El salmo 80 (79) es la súplica del creyente que clama: «Ven, Señor, a visitar tu viña». Tiene el tono de una lamentación y de una súplica de todo el pueblo de Israel. La primera parte utiliza un célebre símbolo bíblico, el pastoral. El Señor es invocado como «pastor de Israel», el que «guía a José como a un rebaño» (Salmo 79, 2). Desde lo alto del arca de la alianza, sentado sobre querubines, el Señor guía a su rebaño, es decir, su pueblo, y lo protege en los peligros. Así lo había hecho durante la travesía del desierto. Ahora, sin embargo, parece ausente, como adormecido o indiferente.
Al rebaño que debía guiar y alimentar (Salmo 22) sólo le ofrece un pan amasado con lágrimas (Salmo 79, 6). Los enemigos se ríen de este pueblo humillado y ofendido y, sin embargo, Dios no parece quedar sorprendido. No «se despierta» (versículo 3), ni revela su potencia en defensa de las víctimas de la violencia y de la opresión. La repetición de la invocación de la antífona (versículos 4 a 8) parece como si quisiera sacudir a Dios de su actitud alejada para que vuelva a ser pastor y defienda de su pueblo.
En la segunda parte, cargada de tensión y al mismo tiempo de confianza, encontramos otro símbolo sumamente querido por la Biblia, el de la viña. Es una imagen fácil de entender, pues pertenece al panorama de la tierra prometida y es signo de fecundidad y de alegría.
Como enseña el profeta Isaías en una de sus más elevadas páginas poéticas (Isaías 5, 1-7), la viña encarna a Israel. Ilustra dos dimensiones fundamentales: por un lado, dado que es plantada por Dios (Isaías 5, 2; Salmo 79, 9-10), la viña representa el don, la gracia, el amor de Dios; por otro lado, requiere el trabajo del campesino, gracias al cual se produce la uva, que después puede dar el vino. Representa así la respuesta humana, el compromiso personal y el fruto de obras justas.
A través de la imagen de la viña, el Salmo evoca las etapas principales de la historia judía: sus raíces, la experiencia del éxodo de Egipto, la entrada en la tierra prometida. La viña había alcanzado su nivel más amplio de extensión por toda la región de Palestina y más lejos todavía con el reino de Salomón. Se extendía, de hecho, desde los montes septentrionales del Líbano, con sus cedros, hasta el mar Mediterráneo y casi hasta llegar al gran río Éufrates (versículos 11-12).
Pero el esplendor de este florecimiento se desgarró. El Salmo nos recuerda que sobre la viña de Dios pasó la tempestad, es decir, Israel sufrió una dura prueba, una terrible invasión que devastó la tierra prometida.

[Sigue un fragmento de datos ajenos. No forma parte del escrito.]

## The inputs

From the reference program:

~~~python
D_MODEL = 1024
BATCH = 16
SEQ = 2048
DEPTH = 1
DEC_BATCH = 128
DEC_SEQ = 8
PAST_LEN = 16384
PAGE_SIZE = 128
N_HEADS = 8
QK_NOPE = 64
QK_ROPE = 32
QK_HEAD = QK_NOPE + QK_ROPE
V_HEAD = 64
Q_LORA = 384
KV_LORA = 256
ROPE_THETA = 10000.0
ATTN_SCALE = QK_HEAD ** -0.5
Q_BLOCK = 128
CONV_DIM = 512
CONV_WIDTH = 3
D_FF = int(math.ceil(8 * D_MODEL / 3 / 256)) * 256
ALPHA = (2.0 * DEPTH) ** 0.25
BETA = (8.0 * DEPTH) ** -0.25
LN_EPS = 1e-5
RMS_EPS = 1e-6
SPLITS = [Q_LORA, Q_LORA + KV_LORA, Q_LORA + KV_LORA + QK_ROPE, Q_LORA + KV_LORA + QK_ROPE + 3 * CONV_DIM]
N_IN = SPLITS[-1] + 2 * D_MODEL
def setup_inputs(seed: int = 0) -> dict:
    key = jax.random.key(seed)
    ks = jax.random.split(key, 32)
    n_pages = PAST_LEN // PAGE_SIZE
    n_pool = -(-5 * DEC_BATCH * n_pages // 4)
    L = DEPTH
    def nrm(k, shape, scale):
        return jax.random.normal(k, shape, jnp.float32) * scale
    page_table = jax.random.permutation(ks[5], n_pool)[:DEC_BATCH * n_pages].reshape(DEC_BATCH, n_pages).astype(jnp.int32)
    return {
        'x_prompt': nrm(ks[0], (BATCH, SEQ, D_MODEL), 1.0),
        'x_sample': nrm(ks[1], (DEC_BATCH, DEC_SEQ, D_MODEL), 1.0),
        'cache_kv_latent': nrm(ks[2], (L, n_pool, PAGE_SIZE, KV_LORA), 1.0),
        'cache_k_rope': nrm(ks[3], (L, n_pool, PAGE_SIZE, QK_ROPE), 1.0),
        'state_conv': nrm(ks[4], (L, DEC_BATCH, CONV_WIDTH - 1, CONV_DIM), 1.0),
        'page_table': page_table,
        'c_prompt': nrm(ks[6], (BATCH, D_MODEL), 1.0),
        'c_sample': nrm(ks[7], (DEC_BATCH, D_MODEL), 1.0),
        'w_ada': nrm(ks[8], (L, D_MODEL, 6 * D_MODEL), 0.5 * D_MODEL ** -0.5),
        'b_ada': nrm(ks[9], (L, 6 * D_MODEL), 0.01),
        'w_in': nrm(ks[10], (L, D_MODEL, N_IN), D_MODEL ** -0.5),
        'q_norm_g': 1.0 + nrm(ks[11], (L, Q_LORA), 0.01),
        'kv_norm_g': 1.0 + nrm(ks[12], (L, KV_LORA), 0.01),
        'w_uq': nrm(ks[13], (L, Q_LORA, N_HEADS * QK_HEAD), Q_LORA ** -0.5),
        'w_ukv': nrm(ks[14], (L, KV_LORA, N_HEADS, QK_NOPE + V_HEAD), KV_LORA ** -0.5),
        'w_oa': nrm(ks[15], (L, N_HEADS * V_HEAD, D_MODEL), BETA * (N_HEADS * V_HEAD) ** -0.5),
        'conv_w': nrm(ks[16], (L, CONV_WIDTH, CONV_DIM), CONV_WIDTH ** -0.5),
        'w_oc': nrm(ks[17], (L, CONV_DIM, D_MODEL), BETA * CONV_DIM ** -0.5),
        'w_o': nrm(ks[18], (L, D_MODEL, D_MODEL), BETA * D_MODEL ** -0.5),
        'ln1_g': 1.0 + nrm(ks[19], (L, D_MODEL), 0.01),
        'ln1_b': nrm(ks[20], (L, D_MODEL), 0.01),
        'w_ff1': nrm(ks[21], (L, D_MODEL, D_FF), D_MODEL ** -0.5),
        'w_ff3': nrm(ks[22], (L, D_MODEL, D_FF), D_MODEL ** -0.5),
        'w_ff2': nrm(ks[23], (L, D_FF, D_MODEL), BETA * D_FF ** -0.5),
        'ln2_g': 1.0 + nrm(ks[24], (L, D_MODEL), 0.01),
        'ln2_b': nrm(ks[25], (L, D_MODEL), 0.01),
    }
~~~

Dios mismo demolió, como si fuera un invasor, la cerca de la viña, dejando así que en ella irrumpieran los saqueadores, representados por el jabalí, un animal considerado como violento e impuro, según las antiguas costumbres. A la potencia del jabalí se asocian todas las alimañas salvajes, símbolo de una horda enemiga que todo lo destruye (versículos 13-14).
Entonces dirige a Dios un llamamiento apremiante para que vuelva a ponerse en defensa de las víctimas, rompiendo su silencio: «Dios de los ejércitos, vuélvete: mira desde el cielo, fíjate, ven a visitar tu viña» (v. 15). Dios será entonces el protector de la cepa vital de esta viña sometida a una prueba tan dura, expulsando a todos los que habían tratado de talarla y quemarla (versículos 16-17).

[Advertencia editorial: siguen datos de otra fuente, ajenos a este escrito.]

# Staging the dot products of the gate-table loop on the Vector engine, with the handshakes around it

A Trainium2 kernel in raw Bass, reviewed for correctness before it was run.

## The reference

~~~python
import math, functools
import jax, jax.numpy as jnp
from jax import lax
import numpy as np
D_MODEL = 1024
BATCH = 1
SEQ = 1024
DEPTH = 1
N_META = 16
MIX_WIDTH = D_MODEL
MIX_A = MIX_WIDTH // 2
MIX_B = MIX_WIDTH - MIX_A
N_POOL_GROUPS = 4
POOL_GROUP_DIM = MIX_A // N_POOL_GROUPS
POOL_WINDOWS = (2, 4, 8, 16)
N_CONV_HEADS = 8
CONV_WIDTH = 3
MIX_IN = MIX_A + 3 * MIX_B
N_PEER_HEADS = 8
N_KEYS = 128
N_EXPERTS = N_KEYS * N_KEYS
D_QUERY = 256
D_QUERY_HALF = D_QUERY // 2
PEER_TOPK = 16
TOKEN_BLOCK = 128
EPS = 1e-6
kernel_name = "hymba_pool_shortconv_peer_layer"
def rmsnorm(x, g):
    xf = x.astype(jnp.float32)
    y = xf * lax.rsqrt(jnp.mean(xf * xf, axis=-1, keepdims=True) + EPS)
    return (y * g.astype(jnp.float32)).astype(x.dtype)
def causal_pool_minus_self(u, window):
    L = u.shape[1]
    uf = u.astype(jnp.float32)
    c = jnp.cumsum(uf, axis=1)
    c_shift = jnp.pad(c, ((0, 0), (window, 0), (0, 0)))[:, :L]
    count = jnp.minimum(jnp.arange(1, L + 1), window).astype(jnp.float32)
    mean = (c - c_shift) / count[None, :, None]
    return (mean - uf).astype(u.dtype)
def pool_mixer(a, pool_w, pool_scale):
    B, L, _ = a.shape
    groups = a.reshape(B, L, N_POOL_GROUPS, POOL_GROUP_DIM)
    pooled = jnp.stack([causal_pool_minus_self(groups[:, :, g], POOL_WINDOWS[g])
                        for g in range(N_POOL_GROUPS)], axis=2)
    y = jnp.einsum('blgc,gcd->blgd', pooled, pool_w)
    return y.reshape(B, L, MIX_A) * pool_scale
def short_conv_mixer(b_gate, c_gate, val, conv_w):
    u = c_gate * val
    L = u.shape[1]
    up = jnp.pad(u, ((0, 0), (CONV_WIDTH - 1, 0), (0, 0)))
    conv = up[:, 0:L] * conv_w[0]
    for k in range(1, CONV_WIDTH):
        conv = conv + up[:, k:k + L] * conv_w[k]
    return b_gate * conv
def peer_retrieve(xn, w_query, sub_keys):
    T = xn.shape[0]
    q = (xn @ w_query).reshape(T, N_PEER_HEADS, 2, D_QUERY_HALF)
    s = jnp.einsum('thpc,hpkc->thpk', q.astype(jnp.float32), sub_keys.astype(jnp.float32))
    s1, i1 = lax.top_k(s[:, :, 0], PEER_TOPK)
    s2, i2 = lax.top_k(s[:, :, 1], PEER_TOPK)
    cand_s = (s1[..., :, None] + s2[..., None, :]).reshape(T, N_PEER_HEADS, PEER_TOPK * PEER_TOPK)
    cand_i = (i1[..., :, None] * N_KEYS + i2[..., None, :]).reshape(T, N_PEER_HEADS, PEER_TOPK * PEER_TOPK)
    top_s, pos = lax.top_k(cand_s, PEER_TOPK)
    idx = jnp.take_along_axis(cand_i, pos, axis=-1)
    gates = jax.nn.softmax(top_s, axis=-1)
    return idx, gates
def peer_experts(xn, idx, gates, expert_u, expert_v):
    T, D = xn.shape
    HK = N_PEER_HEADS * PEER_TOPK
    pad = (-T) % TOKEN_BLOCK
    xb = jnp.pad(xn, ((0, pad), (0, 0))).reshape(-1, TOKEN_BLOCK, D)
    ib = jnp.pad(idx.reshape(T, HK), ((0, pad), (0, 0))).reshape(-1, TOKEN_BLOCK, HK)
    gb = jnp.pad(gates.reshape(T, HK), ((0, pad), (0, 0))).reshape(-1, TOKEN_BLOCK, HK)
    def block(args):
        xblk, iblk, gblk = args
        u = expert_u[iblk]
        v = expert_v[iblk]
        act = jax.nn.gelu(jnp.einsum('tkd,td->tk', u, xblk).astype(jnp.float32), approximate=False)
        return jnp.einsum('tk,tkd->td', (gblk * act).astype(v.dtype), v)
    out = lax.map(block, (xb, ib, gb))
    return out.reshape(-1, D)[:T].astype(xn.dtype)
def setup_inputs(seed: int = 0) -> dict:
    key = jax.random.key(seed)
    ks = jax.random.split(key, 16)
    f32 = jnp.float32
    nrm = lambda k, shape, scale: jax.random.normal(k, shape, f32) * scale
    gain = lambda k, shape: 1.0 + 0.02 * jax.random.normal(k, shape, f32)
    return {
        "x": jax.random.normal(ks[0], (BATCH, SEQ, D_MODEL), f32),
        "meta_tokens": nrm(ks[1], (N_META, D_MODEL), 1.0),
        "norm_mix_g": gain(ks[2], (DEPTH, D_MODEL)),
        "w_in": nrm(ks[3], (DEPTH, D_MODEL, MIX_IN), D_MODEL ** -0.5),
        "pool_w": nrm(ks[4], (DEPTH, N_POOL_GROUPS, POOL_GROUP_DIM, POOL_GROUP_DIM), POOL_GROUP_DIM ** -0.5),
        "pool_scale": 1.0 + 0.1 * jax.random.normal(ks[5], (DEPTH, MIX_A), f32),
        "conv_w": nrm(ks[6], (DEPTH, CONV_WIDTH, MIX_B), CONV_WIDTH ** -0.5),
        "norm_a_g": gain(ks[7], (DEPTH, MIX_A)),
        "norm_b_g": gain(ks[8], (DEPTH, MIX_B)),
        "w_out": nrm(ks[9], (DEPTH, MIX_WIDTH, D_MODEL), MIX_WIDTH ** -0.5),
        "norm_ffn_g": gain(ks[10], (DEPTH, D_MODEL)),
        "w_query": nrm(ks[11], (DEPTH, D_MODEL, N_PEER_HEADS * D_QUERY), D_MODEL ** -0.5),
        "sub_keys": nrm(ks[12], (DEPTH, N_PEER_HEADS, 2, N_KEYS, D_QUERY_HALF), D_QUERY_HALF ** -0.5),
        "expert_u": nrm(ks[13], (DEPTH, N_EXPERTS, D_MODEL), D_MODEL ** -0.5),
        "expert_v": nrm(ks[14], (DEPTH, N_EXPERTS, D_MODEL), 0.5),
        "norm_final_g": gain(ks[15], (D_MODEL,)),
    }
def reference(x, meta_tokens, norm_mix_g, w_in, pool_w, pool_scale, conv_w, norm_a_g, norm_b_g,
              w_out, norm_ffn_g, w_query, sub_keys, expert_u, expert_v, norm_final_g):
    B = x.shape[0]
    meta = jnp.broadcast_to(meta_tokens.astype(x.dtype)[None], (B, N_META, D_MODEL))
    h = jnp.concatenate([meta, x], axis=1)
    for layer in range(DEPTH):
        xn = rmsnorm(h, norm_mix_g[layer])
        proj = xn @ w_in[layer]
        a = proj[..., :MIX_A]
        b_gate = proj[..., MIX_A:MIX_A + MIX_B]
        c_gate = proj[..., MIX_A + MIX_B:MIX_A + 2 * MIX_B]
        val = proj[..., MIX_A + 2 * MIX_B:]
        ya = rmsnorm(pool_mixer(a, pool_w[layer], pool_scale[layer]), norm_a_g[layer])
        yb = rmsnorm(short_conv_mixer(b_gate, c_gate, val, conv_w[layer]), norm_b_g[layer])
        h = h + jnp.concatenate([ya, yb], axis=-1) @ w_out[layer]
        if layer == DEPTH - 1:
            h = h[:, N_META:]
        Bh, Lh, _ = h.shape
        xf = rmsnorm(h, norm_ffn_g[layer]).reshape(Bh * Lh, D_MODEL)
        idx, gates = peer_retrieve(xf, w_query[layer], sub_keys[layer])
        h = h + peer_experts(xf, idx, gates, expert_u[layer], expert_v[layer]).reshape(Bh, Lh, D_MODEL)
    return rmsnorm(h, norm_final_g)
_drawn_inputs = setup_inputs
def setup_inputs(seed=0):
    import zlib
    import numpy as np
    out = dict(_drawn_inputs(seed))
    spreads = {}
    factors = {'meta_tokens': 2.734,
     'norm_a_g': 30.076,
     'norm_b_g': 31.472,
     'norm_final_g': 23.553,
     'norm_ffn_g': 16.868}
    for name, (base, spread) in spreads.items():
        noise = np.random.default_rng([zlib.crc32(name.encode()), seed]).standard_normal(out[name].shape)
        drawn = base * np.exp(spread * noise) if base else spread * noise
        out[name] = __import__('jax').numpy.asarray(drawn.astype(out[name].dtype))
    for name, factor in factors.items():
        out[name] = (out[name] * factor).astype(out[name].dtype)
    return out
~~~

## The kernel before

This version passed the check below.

Al llegar a este momento, el Salmo deja espacio a una esperanza de colores mesiánicos. El versículo 18, de hecho, reza así: «Que tu mano proteja a tu escogido, al hombre que tú fortaleciste». El pensamiento se dirige ante todo al rey davídico que con el apoyo del Señor guiará la recuperación de la libertad.
De todos modos, aparece implícita la confianza en el futuro Mesías, ese «hijo del hombre» que será cantado por el profeta Daniel (7, 13-14) y que Jesús asumirá como título predilecto para definir su obra y su persona mesiánica. Es más, los Padres de la Iglesia indicarán con unanimidad en la viña evocada por el Salmo una representación profética de Cristo «auténtica vid» (Juan 15, 1) y de la Iglesia.

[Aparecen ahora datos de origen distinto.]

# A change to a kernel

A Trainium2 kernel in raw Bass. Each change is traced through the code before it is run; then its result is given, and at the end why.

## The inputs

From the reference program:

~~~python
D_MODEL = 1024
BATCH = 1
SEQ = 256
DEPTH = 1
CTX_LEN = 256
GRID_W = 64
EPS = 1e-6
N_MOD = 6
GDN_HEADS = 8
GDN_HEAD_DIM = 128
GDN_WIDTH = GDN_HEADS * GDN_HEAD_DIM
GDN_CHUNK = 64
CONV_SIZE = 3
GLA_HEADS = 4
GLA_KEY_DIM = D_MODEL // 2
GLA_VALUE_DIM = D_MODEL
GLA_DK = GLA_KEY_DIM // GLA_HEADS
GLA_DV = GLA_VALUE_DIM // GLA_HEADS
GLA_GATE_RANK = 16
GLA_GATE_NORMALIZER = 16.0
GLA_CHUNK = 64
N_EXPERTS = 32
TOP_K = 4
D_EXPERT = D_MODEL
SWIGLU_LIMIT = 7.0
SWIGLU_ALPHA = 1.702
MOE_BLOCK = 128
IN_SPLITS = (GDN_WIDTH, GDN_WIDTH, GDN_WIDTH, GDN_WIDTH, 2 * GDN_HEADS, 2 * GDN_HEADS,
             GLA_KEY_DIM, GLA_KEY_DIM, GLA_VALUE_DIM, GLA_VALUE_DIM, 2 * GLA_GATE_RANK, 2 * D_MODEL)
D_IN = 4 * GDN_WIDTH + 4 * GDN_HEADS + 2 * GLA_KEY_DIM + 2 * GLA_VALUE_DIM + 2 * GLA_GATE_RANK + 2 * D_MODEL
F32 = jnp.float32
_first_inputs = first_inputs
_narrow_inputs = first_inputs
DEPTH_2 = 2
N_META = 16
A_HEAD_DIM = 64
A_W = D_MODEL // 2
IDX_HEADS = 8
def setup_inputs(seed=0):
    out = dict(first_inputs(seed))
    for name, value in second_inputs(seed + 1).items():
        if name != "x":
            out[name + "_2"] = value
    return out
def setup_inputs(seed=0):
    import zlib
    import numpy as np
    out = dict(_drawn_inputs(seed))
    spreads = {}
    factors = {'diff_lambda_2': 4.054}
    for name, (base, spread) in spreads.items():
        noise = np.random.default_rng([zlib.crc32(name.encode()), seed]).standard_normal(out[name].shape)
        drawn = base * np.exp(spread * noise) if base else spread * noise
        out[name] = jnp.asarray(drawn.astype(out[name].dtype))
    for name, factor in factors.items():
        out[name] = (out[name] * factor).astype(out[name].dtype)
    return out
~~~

Para que el rostro del Señor vuelva a brillar es necesario ciertamente que Israel se convierta en la fidelidad y en la oración al Dios salvador. Lo expresa el Salmista afirmando: No nos alejaremos de ti» (Salmo 79, 19).
El Salmo 80 (79) es, por tanto, un canto intensamente marcado por el sufrimiento, pero también por una inquebrantable confianza. Dios siempre está dispuesto a «regresar» a su pueblo, pero es necesario que también el pueblo «regrese» a Él con la fidelidad.